Staatsmacht reagiert mit hektischem Populismus

„Putins Einfluss schrumpft“, sagt der italienische Osteuropaexperte Giuseppe D’Amato. Europa entwickle alternative Energien, die USA förderten Schiefergas und vermehrt eigenes Öl, deshalb drohten Russlands Rohstoffexportwirtschaft zusehends Absatzprobleme: „Nächstes Jahr wird Papst Franziskus Putin wohl auch bei Forbes überholen.“

Auch vor der eigenen Haustür ist Russland auf der Verliererstraße. Gerade erst fiel Moskaus Kandidatin bei den Präsidentschaftswahlen in Georgien durch, die neue georgische Führung drängt in die EU. Die Ukraine will schon Ende November ein Assoziierungsabkommen mit der EU unterzeichnen, trotz aller Drohungen Moskaus.

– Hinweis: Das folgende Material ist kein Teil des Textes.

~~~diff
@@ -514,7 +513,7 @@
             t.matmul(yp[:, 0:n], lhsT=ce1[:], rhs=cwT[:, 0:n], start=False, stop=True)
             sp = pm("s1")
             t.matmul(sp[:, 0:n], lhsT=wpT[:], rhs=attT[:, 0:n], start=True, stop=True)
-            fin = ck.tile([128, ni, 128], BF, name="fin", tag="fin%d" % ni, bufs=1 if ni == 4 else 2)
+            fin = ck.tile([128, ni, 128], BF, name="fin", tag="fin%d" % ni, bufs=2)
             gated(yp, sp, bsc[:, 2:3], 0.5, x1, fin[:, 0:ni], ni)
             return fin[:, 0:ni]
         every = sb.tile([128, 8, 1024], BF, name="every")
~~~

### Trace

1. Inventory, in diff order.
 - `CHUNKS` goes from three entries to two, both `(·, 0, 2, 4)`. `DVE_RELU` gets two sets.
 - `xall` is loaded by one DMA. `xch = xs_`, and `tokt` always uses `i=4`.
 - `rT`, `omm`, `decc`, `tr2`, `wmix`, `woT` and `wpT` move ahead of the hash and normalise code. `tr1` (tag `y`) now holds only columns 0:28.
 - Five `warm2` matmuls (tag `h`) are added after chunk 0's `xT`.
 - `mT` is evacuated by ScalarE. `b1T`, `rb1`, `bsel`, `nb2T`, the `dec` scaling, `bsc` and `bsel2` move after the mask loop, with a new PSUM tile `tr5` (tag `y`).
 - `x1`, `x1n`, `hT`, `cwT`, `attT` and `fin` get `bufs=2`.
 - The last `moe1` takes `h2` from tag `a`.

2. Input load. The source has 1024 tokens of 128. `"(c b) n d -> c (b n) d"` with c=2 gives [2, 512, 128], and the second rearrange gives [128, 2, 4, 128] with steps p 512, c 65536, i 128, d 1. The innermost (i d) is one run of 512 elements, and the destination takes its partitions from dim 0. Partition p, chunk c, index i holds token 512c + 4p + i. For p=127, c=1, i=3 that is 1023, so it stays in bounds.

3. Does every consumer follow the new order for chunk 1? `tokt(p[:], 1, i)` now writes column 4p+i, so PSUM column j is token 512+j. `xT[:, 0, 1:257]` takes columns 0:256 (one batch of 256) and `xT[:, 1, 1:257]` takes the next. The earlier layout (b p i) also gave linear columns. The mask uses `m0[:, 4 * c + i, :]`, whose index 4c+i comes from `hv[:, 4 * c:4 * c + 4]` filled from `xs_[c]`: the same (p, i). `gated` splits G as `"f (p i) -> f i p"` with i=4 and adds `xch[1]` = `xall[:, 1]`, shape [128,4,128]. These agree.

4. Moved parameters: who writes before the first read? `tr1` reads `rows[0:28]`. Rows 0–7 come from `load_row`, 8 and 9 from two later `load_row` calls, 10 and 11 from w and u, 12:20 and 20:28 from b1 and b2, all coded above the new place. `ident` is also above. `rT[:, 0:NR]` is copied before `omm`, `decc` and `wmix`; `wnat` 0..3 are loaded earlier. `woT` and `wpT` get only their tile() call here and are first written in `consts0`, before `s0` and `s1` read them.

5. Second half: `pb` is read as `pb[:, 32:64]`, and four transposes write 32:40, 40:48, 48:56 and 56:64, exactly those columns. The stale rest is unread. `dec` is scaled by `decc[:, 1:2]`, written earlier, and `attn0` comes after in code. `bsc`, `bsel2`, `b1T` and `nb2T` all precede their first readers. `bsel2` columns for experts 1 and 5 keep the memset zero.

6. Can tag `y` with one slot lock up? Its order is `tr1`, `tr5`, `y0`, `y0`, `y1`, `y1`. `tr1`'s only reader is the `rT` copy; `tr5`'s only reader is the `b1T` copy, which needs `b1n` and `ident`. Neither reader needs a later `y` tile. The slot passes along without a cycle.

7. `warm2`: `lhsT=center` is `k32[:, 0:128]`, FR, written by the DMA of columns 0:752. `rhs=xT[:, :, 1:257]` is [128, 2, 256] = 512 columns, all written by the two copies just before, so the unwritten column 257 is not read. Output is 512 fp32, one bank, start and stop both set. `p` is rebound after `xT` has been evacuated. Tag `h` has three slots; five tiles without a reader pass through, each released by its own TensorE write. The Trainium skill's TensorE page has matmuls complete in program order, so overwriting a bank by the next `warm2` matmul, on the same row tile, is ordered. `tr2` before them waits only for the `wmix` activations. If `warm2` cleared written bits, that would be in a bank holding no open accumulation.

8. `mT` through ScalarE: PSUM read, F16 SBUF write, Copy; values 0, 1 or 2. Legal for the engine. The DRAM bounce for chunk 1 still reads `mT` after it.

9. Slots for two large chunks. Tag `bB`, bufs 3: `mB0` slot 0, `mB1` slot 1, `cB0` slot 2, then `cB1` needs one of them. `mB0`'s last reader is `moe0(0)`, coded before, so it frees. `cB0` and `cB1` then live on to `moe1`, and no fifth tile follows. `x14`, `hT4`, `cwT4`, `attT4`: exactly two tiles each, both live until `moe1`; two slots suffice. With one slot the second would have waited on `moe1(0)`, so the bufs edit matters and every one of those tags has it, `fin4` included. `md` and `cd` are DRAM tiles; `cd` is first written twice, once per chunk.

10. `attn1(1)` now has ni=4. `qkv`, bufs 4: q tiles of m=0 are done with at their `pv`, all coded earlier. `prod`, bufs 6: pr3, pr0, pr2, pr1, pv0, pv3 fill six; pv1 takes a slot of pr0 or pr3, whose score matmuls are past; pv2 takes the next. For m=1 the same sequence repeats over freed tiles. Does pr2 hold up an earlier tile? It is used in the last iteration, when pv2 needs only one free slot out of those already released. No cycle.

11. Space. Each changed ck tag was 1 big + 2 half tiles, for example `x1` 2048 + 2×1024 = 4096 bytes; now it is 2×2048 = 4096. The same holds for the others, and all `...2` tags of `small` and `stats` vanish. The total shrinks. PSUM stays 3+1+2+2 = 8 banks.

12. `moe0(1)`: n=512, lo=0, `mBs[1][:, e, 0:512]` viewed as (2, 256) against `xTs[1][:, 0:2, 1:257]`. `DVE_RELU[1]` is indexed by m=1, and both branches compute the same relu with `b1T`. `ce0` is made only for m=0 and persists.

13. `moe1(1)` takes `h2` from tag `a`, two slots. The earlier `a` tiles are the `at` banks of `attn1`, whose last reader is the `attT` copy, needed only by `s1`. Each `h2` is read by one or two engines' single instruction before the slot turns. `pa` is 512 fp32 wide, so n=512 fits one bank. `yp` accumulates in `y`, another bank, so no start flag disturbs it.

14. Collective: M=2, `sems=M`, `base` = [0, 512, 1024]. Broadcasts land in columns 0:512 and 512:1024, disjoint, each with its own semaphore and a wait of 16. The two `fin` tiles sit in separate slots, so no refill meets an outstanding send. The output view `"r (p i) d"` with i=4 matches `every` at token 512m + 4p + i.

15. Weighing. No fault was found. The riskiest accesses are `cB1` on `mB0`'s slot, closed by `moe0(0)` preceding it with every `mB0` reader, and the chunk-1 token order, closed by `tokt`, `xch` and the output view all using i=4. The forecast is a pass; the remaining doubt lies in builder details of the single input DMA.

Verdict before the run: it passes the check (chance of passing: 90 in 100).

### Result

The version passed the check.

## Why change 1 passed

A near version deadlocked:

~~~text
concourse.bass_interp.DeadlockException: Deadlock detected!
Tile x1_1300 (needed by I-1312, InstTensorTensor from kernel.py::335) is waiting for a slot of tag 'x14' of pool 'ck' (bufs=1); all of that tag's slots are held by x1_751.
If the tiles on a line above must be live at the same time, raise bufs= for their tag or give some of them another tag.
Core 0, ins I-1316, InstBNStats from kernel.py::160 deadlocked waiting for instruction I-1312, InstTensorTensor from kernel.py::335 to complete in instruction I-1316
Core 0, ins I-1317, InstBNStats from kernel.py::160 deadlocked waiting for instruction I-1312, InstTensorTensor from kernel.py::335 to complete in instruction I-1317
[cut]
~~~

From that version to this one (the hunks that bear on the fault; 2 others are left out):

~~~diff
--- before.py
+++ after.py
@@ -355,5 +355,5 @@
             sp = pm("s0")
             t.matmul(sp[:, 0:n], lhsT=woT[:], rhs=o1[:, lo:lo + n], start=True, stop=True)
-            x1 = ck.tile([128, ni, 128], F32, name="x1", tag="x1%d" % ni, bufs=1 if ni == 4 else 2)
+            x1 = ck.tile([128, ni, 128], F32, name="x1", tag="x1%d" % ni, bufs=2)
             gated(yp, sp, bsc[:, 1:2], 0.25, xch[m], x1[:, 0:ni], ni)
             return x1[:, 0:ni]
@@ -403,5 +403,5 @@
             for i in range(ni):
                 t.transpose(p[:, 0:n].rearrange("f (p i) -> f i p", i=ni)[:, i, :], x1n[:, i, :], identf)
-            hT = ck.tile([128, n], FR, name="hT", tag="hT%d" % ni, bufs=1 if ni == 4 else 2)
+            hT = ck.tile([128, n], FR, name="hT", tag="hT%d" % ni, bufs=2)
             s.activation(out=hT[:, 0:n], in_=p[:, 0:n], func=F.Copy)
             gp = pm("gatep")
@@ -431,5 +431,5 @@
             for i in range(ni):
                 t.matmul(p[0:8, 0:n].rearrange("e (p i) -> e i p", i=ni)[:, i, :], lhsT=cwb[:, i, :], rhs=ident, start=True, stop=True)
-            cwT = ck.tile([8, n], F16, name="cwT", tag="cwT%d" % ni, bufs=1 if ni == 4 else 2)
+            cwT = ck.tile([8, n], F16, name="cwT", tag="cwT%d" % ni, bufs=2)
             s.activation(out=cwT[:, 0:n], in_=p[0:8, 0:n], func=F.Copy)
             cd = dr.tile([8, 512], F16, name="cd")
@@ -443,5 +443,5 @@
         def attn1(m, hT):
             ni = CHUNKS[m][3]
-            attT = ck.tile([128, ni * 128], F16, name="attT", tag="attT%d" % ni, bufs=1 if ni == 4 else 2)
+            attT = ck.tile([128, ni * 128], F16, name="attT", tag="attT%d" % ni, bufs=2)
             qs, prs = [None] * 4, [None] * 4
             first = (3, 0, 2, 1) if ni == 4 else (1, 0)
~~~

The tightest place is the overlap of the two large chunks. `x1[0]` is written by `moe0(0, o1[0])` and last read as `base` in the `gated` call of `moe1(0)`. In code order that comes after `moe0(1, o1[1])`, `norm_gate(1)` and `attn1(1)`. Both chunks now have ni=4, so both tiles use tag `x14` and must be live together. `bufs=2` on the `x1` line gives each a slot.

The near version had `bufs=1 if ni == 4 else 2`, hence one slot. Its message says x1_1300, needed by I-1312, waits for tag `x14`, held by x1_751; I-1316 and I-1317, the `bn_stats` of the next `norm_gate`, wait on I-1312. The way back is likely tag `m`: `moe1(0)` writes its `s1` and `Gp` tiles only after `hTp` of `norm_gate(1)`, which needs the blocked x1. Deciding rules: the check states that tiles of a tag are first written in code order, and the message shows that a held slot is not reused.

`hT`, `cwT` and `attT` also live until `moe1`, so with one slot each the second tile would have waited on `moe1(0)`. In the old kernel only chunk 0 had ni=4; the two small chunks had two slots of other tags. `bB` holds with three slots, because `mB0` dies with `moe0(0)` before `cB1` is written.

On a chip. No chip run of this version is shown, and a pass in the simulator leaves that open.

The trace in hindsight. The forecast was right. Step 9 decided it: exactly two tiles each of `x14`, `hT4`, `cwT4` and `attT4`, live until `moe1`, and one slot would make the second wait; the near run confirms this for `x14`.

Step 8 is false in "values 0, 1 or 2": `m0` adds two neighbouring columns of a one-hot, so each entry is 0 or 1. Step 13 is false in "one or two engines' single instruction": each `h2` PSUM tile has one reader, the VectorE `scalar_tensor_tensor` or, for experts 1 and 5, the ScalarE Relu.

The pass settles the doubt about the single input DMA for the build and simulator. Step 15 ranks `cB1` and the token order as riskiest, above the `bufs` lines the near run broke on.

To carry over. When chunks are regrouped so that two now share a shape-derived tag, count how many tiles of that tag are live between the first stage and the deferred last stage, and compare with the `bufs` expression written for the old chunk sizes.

Auch innenpolitisch bröckelt Putins Macht. Angesichts enormer Erfolge der Opposition bei Bürgermeisterwahlen in Moskau, Jekaterinburg und Archangelsk spekulieren viele Beobachter über ein Auseinanderfallen der Putin-Elite. Die ethnischen Massenunruhen schwappen inzwischen auch nach Moskau, die Staatsmacht reagiert mit hektischem Populismus, der aber beim Publikum immer weniger ankommt. Laut dem Lewada-Meinungsforschungszentrum ist die Zustimmungsrate für Putins Politik seit April 2008 von 77 Prozent auf 44 Prozent gefallen.